At 24 weeks, the proportion of patients meeting the primary end point was 17.9% (10/56) in the hydroxychloroquine group and 17.2% (11/64) in the placebo group (odds ratio, 1.01; 95% CI, 0.37-2.78; P = .98). Between weeks 0 and 24, the mean (SD) numeric analog scale score for dryness changed from 6.38 (2.14) to 5.85 (2.57) in the placebo group and 6.53 (1.97) to 6.22 (1.87) in the hydroxychloroquine group. The mean (SD) numeric analog scale score for pain changed from 4.92 (2.94) to 5.08 (2.48) in the placebo group and 5.09 (3.06) to 4.59 (2.90) in the hydroxychloroquine group. The mean (SD) numeric analog scale for fatigue changed from 6.26 (2.27) to 5.72 (2.38) in the placebo group and 6.00 (2.52) to 5.94 (2.40) in the hydroxychloroquine group. All but 1 patient in the hydroxychloroquine group had detectable blood levels of the drug. Hydroxychloroquine had no efficacy in patients with anti-SSA autoantibodies, high IgG levels, or systemic involvement. During the first 24 weeks, there were 2 serious adverse events in the hydroxychloroquine group and 3 in the placebo group; in the last 24 weeks, there were 3 serious adverse events in the hydroxychloroquine group and 4 in the placebo group.
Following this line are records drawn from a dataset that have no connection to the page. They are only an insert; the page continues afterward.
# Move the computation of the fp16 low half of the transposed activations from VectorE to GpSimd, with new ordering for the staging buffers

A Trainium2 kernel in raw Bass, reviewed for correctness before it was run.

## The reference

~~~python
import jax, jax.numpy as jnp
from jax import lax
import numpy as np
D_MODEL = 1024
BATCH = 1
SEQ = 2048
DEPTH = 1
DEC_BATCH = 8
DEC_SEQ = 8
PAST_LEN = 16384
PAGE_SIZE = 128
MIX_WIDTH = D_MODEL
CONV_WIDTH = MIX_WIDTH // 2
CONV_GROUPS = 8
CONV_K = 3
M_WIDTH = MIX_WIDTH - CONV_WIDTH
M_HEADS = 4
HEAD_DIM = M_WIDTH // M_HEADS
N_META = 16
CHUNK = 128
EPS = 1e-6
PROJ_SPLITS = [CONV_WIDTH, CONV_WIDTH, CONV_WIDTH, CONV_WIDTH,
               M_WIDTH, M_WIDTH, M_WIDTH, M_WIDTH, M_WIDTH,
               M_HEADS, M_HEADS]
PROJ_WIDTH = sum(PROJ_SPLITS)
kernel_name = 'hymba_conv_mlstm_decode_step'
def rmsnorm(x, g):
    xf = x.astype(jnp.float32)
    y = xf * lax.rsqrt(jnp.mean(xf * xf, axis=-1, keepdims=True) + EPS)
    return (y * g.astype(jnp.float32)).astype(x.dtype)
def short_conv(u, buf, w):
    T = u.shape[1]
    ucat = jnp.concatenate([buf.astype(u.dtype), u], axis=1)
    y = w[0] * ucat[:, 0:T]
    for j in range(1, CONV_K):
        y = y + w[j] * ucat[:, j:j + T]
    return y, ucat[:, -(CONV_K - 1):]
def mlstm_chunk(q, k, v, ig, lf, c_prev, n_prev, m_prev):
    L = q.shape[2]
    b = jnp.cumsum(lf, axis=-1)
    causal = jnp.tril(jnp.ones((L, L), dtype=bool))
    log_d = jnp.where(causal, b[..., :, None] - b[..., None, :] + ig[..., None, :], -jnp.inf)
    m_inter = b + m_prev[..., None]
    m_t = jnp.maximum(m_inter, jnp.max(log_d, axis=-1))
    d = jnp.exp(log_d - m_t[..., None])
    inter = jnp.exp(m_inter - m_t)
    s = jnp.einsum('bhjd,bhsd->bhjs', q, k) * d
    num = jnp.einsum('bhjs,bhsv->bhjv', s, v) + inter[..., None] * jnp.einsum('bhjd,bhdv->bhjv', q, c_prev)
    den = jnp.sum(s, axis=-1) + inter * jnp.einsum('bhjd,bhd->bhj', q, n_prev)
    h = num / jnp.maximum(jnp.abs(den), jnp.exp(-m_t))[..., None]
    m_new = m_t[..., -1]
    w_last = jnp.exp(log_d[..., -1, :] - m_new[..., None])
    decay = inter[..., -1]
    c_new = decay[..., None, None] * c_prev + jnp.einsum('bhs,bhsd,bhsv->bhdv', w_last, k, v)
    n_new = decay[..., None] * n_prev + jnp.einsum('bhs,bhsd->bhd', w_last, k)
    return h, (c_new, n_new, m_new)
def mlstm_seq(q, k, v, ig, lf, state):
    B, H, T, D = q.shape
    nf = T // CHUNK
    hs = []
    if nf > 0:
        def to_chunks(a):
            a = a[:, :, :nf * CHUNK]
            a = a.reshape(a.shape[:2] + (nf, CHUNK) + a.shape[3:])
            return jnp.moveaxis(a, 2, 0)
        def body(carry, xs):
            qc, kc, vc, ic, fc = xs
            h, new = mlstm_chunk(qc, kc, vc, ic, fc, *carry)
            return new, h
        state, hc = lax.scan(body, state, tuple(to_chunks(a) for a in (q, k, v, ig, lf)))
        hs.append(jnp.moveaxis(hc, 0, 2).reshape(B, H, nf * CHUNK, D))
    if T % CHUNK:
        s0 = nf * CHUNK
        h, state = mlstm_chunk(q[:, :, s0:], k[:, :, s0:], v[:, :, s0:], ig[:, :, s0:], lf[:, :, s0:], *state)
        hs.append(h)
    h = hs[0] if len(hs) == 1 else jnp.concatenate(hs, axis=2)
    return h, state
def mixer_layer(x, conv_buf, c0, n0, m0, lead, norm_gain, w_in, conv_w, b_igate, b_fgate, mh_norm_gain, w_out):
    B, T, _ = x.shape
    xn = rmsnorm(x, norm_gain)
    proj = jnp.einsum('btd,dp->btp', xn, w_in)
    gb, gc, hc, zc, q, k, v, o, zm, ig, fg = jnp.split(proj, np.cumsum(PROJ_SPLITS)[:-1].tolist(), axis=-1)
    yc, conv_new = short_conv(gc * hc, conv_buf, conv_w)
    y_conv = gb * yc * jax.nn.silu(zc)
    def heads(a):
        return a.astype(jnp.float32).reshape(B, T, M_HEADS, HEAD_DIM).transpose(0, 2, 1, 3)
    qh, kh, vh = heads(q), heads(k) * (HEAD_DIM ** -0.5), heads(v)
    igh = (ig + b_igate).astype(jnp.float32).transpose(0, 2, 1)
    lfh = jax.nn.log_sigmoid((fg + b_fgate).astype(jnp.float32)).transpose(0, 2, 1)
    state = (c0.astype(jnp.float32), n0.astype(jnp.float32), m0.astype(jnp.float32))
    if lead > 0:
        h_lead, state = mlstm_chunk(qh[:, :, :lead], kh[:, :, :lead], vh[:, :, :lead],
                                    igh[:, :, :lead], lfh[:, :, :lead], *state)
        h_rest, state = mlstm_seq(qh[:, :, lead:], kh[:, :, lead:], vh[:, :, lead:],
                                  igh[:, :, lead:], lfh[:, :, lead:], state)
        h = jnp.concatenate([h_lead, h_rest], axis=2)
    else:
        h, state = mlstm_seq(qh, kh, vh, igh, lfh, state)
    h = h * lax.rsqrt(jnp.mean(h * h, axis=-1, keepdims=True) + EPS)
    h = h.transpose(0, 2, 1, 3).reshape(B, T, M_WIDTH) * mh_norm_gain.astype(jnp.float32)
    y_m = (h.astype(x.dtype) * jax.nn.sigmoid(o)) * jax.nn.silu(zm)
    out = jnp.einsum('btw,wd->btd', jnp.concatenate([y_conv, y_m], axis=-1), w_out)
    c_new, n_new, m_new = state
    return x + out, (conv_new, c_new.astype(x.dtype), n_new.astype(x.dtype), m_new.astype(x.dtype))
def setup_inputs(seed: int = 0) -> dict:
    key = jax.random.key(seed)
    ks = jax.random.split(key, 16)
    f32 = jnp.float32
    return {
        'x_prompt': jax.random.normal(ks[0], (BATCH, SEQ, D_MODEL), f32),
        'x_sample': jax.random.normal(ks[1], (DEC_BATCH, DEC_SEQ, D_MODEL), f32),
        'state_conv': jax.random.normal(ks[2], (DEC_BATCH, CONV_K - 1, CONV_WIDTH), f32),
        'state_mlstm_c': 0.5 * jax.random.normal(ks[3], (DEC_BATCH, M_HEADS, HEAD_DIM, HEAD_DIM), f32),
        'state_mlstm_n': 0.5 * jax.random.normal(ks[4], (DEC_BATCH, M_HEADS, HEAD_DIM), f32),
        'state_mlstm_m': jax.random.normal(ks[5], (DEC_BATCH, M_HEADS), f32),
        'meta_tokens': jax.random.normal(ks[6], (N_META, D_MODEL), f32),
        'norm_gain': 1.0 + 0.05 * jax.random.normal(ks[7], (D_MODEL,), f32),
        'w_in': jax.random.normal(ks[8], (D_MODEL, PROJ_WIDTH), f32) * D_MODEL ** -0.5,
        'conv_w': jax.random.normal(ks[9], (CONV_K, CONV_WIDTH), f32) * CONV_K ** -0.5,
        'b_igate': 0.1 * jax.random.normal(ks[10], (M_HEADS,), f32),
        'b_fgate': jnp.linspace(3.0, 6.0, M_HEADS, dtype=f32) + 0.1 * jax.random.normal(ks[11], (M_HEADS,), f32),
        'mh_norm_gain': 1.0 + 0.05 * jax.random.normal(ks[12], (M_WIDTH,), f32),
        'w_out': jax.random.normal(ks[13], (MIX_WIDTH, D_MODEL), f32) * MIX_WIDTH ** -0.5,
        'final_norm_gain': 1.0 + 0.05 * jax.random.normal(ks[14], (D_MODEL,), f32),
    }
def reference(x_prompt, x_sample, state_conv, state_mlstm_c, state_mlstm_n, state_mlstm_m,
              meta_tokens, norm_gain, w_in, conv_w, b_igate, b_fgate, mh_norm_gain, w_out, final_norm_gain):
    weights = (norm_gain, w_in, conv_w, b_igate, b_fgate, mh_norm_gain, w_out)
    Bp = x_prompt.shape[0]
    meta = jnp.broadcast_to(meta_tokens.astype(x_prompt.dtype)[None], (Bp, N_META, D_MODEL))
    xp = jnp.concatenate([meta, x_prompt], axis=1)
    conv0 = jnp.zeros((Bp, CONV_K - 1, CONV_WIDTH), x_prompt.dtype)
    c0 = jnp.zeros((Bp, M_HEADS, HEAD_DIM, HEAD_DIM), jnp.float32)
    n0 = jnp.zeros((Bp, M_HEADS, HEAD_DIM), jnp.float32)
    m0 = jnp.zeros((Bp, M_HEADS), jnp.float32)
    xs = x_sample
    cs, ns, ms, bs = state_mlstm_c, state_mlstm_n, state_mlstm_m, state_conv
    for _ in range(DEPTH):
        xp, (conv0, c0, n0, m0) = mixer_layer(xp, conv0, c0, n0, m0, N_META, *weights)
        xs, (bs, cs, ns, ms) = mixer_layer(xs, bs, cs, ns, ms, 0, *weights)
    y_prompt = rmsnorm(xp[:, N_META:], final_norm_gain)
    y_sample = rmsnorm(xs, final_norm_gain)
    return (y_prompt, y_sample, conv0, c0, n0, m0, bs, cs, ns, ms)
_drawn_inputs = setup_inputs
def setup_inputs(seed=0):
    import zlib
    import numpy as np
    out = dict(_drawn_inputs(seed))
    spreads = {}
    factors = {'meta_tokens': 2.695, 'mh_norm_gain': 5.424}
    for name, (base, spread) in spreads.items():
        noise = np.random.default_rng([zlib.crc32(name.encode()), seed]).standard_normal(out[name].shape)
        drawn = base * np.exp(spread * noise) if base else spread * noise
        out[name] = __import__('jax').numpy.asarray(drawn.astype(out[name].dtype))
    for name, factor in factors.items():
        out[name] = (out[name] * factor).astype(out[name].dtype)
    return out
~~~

Among patients with primary Sjögren syndrome, the use of hydroxychloroquine compared with placebo did not improve symptoms during 24 weeks of treatment. Further studies are needed to evaluate longer-term outcomes.
clinicaltrials.gov Identifier: NCT00632866.
原发性干燥综合征是一种以口、眼干燥、疼痛和疲劳为特征的系统性自身免疫性疾病。羟氯喹是最常被开用于治疗该综合征的免疫抑制剂。然而,关于其疗效的证据有限。
评估羟氯喹对原发性干燥综合征的主要症状(干燥、疼痛和疲劳)的疗效。
设计、地点和参与者:2008 年 4 月至 2011 年 5 月,来自法国 15 所大学医院的 120 名符合美国-欧洲共识组标准的原发性干燥综合征患者被随机分为双盲、平行组、安慰剂对照试验。参与者在基线、第 12 周、第 24 周(主要终点)和第 48 周进行评估。最后一名患者的最后一次随访日期为 2012 年 5 月 15 日。
患者随机(1:1)接受羟氯喹(400mg/d)或安慰剂治疗至第 24 周。所有患者在第 24 周至第 48 周期间均接受羟氯喹治疗。
主要终点是在第 0 周至 24 周期间,2 项数字模拟量表(0[最佳]至 10[最差])中评估干燥、疼痛和疲劳的 3 项评分中有 2 项改善 30%或以上的患者比例。
在 24 周时,羟氯喹组中符合主要终点的患者比例为 17.9%(10/56),安慰剂组为 17.2%(11/64)(比值比,1.01;95%CI,0.37-2.78;P=0.98)。在第 0 周至 24 周期间,安慰剂组干燥症状的数字模拟量表评分从 6.38(2.14)降至 5.85(2.57),羟氯喹组从 6.53(1.97)降至 6.22(1.87)。安慰剂组疼痛的数字模拟量表评分从 4.92(2.94)降至 5.08(2.48),羟氯喹组从 5.09(3.06)降至 4.59(2.90)。安慰剂组疲劳的数字模拟量表评分从 6.26(2.27)降至 5.72(2.38),羟氯喹组从 6.00(2.52)降至 5.94(2.40)。羟氯喹组除 1 名患者外,其余患者均检测到药物的血药水平。羟氯喹对抗 SSA 自身抗体、高 IgG 水平或全身受累的患者无效。在最初的 24 周内,羟氯喹组有 2 例严重不良事件,安慰剂组有 3 例;在最后 24 周内,羟氯喹组有 3 例严重不良事件,安慰剂组有 4 例。
在原发性干燥综合征患者中,与安慰剂相比,使用羟氯喹治疗 24 周并不能改善症状。需要进一步研究来评估长期结果。
clinicaltrials.gov 标识符:NCT00632866。